How could a country that spends more on healthcare than any other country wind up the world’s chumps?

“We should not be running our health care system as a profit-making operation on steroids. Health care [in the U.S.] is not so much anymore about taking care of patients. It’s way more about making money.” [Eileen Appelbaum, Center for Economic and Policy Research]

 With the arrival of the pandemic things started going south faster.  Even the richest hospitals were woefully unprepared without a stockpile of PPE, testing and general hospital equipment in advance of an emergency. Chalk it up to the relentless pursuit of profits where stockpiling is not an option.

Money Not Care

The invasion of profit-hungry hustlers into healthcare is changing its entire face. In 2018, for the first time, more doctors were employees of a profit-making corporation (47.4%) than owners of their own practice (45.9%). The same movement toward increasing privatization has made emergency rooms into big-time profit centers. One-third are now in the hands of private equity and venture capital firms. The results were predictable—  as profit-hungry corporations bought up emergency rooms, prices jumped by more than $3 billion despite a 2% decline in visits. To add insult to injury, surprise billing which puts the onus on patients — even insured ones —for all or a portion of the bill became a frequent hazard.

Along with price inflation, staffing cuts became the order of the day.  “The quality of care declines after the private equity buyout, which seems to reflect staffing cuts.” In late July, 20% of clinicians had salaries skipped or deferred over the previous four weeks and 24% reported recent layoffs or furloughs. [Report of the Primary Care Collaborative (PCC) and the Larry A Green Center]. They weren’t the only ones feeling the pinch.  As private money realized the potential bottom line impact of the pandemic, for-profit hospitals were the first to cut bait and run slashing the pay and benefits of hospital employees. In one study researchers found that after private equity stepped in, nursing staff hours per patient fell 2.4 percent. Not surprisingly, federal regulators reported a 3.6% decline in the quality of care delivered to patients.

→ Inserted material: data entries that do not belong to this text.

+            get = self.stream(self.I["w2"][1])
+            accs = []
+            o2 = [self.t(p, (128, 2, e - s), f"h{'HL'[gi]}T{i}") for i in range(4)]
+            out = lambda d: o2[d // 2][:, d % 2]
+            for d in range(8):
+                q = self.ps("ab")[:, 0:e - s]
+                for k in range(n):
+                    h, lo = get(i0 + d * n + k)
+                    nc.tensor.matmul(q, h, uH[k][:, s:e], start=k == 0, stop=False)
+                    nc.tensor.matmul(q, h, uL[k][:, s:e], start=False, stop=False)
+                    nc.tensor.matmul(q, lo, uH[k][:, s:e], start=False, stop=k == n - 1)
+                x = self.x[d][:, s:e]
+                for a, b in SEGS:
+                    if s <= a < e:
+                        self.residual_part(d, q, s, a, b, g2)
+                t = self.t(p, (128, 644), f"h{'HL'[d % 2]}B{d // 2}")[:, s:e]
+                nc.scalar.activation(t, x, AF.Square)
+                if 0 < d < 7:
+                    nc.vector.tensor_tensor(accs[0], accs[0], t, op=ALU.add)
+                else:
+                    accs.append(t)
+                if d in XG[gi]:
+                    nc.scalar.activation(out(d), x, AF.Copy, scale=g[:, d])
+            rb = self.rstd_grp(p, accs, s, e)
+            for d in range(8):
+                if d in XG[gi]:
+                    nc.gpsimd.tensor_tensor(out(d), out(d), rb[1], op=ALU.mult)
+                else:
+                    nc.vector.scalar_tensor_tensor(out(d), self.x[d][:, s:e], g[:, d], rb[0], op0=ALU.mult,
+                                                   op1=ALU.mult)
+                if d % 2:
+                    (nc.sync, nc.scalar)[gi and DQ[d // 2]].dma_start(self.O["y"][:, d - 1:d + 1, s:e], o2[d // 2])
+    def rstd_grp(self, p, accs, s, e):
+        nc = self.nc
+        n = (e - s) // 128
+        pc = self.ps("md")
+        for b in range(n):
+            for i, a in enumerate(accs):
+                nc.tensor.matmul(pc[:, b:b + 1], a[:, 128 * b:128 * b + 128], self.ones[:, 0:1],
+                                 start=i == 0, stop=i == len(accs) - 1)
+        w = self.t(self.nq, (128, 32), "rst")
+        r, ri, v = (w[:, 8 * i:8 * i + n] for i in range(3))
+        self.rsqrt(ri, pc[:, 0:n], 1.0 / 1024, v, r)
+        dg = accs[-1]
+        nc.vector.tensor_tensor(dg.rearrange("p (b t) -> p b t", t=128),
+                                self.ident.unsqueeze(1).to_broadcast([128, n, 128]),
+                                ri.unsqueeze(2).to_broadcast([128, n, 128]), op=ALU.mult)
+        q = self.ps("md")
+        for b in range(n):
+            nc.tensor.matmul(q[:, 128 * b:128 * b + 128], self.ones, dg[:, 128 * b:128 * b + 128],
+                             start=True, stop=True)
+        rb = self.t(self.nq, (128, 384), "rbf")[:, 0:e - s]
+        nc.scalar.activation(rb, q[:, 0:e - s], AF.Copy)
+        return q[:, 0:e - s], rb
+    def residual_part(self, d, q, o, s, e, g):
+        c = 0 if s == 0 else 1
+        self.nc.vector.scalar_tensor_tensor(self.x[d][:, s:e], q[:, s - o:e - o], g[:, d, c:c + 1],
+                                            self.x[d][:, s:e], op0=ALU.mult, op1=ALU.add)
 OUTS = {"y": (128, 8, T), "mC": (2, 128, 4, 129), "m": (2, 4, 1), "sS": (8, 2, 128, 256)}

Since the Reagan years and continuing into subsequent Democrat and Republican administrations, public health has taken a back seat to the invasion of private companies and the creation of a medical industrial complex where market dominance and financial rewards take precedence. Funding cutbacks have made it almost impossible for public healthcare agencies to minister to the sick.  The result — “Many decisions are made for what is going to maximize profits for the private equity company, rather than what is best for the patient, what is best for the community.” [Mark Reiter, Past president of American Academy of Emergency Medicine].

How to stop the looting? The liberal community, even some left-leaning pundits are quick to advise the public to contact their senator or representative and demand action. Sorry folks, they’re already spoken for. If you were counting on the Democrats to come into office and put single payer healthcare on the top of their agenda, let me disillusion you. Democratic lawmakers have received $86 million from healthcare honchos since 2019. That’s an average of $310,000 per politician. How about ‘lunch box’ Joe? Is he going to give America the healthcare that almost everyone else on the planet has? It’s not looking good.  Biden has already made sure that Medicare-for-all did not appear in the 2020 Democratic party platform. His reward? Over $16 million healthcare dollars going into his campaign coffers.

Street Protest

Thousands of Americans took to the streets to avenge the horrendous murder of one man, George Floyd. What we’re talking about here is the deaths of hundreds of thousands of George Floyds — the majority of the 200,000 pandemic victims who didn’t have to die and the 70,000 Americans who die every year because they can’t afford medical care. All of the candidates on the ballot will address the healthcare crisis in the same way — business as usual. It’s time for those who support Medicare-for-All, and that’s most Americans, to make their voices heard — in the streets. It may be the last chance you get.